Orden Ogan
Final Days
Produit par
1- In the Dawn of the AI
S’il y a bien un sous-genre du rock (en l’occurrence, plus précisément, du Metal) qu’on peut parfois accuser de tourner en rond, c’est le Power Metal - parole d’un convaincu par cette scène ô combien admirable. Il semble néanmoins, que les grands pontes germaniques du genre – les bourrins en kilt de Grave Digger, les pirates mélodiques de Running Wild, la galaxie fondatrice Helloween/Gamma Ray et les chasseurs de dragons de Blind Guardian – avaient presque tout dit. On verra ce qu’il en est cette années puisque ces formations ont presque toutes prévu de faire paraître un opus en 2021 – sauf Gamma Ray, et Grave Digger (pour qui se fut fait l’an dernier). Cette assertion est bien sûr caricaturale : parmi les pionniers il y a bien d’autres beaux représentants moins connus, et la relève propose des choses intéressantes. D’ailleurs, Orden Ogan fait indubitablement partie des groupes qui apportent avec talent un beau renouvellement sans se couper des racines.
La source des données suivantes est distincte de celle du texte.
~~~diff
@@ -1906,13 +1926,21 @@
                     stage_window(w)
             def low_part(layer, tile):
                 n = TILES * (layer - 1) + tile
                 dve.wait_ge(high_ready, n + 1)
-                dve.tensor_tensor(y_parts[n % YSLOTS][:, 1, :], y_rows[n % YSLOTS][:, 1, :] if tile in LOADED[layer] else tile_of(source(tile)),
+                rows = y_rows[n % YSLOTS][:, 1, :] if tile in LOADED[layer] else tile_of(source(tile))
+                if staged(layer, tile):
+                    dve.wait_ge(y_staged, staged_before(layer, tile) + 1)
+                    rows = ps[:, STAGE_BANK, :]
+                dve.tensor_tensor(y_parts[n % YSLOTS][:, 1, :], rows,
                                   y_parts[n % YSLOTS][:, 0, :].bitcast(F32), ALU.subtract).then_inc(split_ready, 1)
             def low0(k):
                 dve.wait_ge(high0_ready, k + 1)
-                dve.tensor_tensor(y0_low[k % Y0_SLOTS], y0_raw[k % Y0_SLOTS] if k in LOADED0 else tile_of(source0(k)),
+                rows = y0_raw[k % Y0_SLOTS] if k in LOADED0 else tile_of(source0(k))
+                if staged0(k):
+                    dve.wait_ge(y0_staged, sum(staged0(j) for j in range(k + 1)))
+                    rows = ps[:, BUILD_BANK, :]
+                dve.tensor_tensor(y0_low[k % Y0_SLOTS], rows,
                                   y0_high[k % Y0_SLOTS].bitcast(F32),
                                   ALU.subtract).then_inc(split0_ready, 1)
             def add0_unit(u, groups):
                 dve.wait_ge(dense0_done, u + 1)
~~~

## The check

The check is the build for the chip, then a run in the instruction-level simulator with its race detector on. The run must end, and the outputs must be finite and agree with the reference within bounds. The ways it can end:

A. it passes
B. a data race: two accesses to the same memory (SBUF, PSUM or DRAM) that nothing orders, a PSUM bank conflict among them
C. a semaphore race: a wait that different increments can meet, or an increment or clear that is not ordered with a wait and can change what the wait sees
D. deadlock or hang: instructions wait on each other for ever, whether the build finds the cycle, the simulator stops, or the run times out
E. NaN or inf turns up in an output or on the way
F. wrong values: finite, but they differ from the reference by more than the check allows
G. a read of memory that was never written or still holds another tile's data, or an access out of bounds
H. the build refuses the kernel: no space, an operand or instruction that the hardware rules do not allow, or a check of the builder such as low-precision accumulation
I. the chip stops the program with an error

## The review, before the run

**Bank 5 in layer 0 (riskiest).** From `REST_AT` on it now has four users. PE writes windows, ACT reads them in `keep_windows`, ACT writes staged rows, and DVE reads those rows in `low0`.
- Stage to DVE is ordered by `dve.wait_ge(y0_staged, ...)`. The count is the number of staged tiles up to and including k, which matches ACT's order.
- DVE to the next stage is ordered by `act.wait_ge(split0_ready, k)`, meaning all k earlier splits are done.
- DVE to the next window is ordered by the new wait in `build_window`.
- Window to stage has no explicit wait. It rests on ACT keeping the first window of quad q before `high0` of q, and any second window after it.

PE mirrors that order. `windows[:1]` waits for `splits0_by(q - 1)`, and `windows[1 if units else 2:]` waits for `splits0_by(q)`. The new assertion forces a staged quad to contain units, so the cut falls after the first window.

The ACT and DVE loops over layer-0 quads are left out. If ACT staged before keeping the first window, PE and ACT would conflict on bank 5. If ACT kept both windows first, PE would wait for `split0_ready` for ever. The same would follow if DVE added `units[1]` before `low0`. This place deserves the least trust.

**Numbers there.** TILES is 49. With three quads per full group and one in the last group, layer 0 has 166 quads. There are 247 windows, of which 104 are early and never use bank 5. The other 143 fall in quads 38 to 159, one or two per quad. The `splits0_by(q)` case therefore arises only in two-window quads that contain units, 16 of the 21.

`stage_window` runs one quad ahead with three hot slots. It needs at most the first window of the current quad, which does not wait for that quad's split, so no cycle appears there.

Les Allemands se démarquent par un style marqué et grandiloquent, mais également par un univers visuel travaillé, notamment à travers une mascotte qui circule depuis les mondes fantastiques (To The End, 2012) jusqu’aux westerns steampunk (Gunmen, 2017), en passant, désormais, par l’espace et le numérique d’après ce qu’affiche la pochette de Final Days – et le champ lexical des titres. Après avoir été repoussé deux fois à cause de la pandémie mondiale, ce septième album arrive enfin dans les bacs pour nous emporter dans son monde virtuel et avant tout électrique.
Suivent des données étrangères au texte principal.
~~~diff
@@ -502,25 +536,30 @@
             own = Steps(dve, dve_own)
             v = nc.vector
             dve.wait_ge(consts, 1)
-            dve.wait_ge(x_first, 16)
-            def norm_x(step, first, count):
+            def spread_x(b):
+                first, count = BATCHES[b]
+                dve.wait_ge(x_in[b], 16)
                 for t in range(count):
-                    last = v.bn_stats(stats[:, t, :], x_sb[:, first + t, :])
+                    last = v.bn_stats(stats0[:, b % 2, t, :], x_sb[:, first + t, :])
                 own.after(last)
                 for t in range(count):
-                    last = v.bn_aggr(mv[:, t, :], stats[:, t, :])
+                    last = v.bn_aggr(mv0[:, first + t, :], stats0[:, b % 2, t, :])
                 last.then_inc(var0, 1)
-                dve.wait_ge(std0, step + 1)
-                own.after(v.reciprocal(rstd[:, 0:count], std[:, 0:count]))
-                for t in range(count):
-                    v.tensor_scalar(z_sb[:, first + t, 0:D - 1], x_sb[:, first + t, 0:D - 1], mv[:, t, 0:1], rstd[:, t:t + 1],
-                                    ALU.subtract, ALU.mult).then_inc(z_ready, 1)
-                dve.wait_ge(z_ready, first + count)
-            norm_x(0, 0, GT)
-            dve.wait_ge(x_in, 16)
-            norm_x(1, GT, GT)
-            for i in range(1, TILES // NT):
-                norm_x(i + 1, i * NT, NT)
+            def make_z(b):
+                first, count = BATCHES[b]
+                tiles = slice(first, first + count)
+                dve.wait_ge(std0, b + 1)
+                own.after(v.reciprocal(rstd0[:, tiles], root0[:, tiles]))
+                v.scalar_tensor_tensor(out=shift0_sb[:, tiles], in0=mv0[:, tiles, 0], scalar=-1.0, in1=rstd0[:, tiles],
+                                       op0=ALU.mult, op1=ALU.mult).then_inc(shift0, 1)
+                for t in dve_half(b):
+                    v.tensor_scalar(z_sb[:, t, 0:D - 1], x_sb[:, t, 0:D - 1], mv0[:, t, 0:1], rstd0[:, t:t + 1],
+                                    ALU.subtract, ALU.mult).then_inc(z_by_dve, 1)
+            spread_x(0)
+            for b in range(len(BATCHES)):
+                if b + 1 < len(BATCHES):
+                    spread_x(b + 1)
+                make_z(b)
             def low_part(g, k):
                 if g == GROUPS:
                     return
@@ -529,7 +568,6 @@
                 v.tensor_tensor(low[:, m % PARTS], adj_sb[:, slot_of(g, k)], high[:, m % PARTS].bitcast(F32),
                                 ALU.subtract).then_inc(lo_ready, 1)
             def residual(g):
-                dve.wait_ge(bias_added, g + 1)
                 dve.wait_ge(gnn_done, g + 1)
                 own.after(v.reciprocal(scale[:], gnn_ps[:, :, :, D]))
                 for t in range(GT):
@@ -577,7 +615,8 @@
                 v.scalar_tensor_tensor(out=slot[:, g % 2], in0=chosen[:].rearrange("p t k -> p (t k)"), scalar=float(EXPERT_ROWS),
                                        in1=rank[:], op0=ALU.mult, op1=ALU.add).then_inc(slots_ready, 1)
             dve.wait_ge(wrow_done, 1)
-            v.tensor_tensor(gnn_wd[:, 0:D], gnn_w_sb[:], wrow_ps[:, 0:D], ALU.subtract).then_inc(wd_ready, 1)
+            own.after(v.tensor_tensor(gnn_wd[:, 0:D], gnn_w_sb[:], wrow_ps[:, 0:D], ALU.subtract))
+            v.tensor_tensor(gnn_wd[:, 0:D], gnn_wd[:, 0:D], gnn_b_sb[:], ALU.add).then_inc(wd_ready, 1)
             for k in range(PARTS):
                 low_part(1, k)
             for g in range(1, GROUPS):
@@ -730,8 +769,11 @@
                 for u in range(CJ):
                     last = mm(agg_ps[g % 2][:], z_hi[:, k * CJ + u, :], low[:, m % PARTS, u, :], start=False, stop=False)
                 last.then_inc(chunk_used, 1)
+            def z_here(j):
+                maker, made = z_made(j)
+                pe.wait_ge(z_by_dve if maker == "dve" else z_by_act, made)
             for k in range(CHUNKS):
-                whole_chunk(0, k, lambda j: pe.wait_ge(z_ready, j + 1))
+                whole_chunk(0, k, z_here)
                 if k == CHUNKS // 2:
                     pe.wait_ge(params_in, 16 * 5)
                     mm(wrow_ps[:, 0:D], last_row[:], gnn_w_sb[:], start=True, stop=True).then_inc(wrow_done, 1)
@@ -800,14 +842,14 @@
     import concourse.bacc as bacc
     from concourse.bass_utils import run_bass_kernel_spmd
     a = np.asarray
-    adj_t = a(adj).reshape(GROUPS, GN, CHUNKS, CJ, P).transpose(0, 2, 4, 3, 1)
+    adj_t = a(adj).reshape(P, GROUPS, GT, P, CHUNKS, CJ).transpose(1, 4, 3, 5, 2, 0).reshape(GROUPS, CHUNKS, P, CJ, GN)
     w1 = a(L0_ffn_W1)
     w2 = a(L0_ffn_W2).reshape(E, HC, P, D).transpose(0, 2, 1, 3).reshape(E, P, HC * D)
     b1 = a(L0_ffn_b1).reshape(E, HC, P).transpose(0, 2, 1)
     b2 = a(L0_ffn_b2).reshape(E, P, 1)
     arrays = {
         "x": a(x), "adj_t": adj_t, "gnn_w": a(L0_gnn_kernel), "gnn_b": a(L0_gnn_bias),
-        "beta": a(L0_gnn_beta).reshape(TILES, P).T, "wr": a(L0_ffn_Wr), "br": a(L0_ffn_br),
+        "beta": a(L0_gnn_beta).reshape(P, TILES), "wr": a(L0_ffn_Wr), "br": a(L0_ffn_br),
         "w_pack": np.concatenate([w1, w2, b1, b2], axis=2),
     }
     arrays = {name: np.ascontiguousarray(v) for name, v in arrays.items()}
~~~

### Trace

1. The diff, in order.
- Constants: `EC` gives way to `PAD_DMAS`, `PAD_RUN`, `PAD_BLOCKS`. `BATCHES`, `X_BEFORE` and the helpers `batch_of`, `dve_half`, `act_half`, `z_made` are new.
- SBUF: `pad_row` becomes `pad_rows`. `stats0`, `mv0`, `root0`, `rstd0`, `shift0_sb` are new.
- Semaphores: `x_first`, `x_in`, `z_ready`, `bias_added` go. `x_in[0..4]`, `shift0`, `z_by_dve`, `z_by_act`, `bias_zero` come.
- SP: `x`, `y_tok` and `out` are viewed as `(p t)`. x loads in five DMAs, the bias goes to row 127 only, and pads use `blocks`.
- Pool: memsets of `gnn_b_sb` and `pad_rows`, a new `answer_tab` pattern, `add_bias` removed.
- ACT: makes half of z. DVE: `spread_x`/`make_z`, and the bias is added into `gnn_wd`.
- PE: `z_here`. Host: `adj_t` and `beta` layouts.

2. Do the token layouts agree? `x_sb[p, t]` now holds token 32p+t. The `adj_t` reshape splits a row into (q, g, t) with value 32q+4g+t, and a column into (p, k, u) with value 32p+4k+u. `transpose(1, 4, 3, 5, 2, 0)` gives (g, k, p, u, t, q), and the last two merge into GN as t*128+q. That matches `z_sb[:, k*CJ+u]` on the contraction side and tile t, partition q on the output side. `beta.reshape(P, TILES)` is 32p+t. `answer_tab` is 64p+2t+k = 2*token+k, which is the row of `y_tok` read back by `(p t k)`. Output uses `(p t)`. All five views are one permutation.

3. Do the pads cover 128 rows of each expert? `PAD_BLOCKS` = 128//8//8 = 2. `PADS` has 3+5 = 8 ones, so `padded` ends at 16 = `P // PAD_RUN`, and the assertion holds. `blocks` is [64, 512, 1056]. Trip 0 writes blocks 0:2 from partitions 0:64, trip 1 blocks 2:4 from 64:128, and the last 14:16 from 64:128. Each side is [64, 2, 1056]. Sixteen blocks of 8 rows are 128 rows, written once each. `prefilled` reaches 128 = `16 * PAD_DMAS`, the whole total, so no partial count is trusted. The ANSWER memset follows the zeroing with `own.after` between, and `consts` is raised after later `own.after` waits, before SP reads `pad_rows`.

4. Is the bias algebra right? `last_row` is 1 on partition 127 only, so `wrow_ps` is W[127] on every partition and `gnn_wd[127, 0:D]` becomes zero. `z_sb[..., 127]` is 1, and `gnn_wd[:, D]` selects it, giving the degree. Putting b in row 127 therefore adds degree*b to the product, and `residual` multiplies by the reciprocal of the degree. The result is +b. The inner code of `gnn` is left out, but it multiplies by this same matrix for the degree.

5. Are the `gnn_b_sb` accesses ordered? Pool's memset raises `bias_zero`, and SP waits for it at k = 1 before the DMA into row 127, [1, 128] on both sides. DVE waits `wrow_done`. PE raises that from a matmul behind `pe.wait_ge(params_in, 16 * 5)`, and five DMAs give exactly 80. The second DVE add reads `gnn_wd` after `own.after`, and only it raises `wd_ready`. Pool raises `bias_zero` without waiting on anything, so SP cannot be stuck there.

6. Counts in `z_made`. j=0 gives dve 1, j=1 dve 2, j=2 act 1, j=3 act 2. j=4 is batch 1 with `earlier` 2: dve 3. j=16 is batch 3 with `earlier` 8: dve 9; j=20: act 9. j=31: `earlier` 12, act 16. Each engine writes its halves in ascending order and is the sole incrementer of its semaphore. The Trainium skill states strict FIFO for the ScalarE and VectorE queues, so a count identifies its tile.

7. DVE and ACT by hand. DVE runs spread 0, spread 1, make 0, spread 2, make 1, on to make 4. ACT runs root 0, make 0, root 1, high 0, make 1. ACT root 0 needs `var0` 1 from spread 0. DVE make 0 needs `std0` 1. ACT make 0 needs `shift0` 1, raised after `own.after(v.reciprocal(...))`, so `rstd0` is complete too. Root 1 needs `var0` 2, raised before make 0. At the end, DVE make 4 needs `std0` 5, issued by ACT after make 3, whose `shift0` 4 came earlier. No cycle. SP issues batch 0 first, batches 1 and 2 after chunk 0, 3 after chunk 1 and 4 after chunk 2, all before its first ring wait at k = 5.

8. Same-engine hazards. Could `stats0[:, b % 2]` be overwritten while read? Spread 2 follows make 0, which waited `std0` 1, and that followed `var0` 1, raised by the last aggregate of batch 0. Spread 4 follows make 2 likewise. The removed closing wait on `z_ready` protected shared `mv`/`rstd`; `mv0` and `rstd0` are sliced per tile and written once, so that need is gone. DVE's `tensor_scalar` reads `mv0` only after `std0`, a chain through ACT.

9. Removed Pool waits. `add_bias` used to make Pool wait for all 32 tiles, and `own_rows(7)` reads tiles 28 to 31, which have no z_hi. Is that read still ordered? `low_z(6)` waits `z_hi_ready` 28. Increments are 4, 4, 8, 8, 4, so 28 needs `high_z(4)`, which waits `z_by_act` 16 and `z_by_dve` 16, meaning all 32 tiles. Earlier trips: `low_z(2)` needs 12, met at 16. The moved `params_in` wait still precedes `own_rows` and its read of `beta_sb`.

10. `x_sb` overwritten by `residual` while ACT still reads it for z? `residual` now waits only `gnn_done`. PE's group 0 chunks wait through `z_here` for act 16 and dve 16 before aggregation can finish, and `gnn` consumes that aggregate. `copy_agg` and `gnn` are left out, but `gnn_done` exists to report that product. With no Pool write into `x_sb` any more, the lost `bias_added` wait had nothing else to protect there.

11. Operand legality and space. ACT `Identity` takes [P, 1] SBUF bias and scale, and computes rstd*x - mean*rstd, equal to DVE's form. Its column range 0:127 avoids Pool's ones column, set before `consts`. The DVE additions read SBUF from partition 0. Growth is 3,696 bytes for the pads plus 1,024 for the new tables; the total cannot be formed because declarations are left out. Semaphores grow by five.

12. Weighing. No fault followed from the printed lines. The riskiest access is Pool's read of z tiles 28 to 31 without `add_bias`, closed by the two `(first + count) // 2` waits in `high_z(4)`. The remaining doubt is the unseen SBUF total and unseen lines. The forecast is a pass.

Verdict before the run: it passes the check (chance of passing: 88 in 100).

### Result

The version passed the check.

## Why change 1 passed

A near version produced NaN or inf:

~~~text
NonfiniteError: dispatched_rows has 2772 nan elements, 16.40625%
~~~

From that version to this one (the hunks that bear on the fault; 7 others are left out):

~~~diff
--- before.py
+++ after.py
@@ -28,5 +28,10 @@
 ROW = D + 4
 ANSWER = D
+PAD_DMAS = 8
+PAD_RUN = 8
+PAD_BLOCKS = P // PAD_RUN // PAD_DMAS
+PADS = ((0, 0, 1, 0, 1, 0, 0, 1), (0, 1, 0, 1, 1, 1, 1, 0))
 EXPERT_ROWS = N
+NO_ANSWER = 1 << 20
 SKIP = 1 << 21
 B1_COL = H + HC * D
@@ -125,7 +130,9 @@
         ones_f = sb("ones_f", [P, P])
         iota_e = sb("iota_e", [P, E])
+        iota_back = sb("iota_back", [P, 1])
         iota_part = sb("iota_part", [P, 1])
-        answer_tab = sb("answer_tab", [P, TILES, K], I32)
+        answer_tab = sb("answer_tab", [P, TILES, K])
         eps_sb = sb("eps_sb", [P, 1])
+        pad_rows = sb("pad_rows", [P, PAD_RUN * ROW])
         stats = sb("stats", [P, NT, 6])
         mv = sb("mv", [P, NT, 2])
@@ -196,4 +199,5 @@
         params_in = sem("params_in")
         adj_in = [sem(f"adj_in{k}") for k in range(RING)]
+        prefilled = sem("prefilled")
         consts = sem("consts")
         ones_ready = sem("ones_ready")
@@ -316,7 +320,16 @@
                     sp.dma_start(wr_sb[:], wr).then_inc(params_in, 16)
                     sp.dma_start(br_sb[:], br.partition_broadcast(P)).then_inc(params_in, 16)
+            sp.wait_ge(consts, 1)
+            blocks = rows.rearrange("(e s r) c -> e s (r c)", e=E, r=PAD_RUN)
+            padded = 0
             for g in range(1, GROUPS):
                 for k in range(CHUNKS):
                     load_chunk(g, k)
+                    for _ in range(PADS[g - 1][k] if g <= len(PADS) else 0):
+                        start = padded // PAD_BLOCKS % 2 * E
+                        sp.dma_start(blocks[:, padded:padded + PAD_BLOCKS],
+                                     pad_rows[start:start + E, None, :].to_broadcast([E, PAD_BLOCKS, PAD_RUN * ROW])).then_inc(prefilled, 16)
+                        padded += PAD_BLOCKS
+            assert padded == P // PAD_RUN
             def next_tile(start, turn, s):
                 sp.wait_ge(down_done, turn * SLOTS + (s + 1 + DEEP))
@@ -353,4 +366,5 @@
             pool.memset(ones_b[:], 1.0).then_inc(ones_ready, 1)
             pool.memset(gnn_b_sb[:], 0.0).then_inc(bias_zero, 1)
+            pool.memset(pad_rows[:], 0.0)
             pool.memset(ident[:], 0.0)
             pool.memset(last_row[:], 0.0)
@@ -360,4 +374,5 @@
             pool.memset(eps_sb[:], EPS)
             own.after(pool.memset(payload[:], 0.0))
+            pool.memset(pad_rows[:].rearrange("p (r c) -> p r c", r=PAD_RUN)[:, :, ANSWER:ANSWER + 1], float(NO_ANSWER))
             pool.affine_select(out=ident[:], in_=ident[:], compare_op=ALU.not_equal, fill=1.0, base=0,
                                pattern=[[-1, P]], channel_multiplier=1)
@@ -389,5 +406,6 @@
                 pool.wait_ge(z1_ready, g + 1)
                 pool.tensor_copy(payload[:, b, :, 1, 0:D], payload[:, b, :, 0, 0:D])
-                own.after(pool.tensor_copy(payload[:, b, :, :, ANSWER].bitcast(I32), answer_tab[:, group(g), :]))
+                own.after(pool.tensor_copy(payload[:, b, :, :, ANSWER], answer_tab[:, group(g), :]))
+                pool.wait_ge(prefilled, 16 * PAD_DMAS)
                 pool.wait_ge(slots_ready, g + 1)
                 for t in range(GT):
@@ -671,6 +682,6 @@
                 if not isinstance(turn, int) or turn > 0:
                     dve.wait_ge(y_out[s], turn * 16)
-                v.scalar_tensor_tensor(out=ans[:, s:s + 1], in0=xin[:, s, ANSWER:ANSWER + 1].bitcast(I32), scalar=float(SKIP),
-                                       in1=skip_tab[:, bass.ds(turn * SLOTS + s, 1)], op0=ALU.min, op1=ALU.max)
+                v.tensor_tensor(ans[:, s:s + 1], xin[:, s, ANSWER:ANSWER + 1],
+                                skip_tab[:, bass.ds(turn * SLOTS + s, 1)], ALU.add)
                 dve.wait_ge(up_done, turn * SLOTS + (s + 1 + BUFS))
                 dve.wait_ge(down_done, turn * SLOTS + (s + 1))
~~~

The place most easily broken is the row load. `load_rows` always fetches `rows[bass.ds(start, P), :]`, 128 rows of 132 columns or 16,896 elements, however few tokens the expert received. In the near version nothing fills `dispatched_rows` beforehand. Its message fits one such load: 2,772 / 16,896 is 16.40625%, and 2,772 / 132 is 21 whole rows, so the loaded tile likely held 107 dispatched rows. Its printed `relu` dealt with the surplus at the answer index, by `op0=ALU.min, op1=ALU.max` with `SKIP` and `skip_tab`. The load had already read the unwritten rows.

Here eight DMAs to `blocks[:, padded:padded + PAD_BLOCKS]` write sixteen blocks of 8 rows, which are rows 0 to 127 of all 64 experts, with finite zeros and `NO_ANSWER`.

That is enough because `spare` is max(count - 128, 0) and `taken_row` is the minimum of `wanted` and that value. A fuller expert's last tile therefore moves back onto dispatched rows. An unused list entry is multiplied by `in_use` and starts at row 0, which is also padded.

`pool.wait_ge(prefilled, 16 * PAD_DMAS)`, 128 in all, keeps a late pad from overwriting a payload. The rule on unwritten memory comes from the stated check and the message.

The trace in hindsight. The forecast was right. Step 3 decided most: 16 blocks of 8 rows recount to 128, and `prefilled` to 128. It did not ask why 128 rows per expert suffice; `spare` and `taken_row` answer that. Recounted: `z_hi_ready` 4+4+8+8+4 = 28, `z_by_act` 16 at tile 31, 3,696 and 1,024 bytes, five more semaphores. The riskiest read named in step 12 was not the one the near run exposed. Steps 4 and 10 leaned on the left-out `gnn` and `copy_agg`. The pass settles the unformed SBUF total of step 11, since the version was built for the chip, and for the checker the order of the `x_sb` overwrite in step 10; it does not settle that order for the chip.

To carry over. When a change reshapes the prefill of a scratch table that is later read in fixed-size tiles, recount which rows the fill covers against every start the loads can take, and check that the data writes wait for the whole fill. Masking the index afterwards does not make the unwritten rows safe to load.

Riche en sons électroniques, en voix trafiquées, en ambiance spatiales et informatiques, Final Days est irrigué par son concept. Un titre comme "In the Dawn of the AI" procède ainsi de l’écriture épique du groupe en lui apportant des couleurs propres à la thématique, ce qui en fait une piste réussie. Ces ajouts sonores aux services de leur thématique ne sont jamais invasifs, ni ne brouillent l’écoute.
Néanmoins, pour jouer sur les sens du terme, une certaine modernité un peu tape à l’œil est audible afin peut-être de diversifier leur public ou de faire évoluer leur musique (FM ou mainstream ne seraient pas les termes exacts, easylistening dirons-nous). Le refrain de "Heart of the Android", le petit côté Lady Gaga de l’introduction de "Inferno", ou encore le symphonisme outrancier de "Interstellar" aux vrais airs de Running Wild lifté (mais quel solo à la Petrucci !) ajoutent une touche accessible à un ensemble très Power Metal par ailleurs. Ces aspects peuvent parfois être déplaisants comme le chant féminin emphatique d’"Alone in the Dark", qui enrobe le titre d’une tonalité Metal Symphonique (tellement stéréotypée) et finalement mièvre. En plus d’être ennuyant, c’est assez surfait. De même, on notera une tentative Nu-Metal d’assez mauvais goût sur "Absolution for Our Final Days". A vouloir se renouveler, ambition louable, on risque toujours de se fourvoyer. Les premiers exemples suscités réussissent le pari là où les suivants pèchent par des choix contestables.
Evoquons néanmoins de vrais bons points. Les parties de guitare sont de vraies réussites, avec des soli d’une virtuosité implacable, dans une esthétique presque metal-progressif tant la technique est exacerbée. Un autre tournant est à noter sur une partie des morceaux, la volonté de durcir les riffs (entendez bourrins), ainsi vont "Heart of the Android" ou "Black Hole". "Hollow" accorde ainsi des lignes survoltées et brutales avec une belle approche Power Metal (dans l'esprit d'un Blind Guardian), et atteint son but. Finalement, ce sont des titres inscrits dans leur registre initial qui se détachent le plus : l’efficace et non moins épique "Let the Fire Rain" et l’hymne "It Is Over". Un final explosif.
Orden Ogan signe donc un septième album honorable mais en demi-teinte. S’il assume jusqu’au bout son concept et confirme son talent avec titres enthousiasmants, certains travers esthétiques sont à noter en particulier dans la partie centrale de l’opus. La volonté de proposer quelque chose d’un peu nouveau, ou du moins de tenter des hybridations avec d’autres genres, est louable, mais les choix n’ont pas toujours été des plus heureux. Finissons tout de même sur une note positive en rappelant que Final Days demeure une production solide et agréable.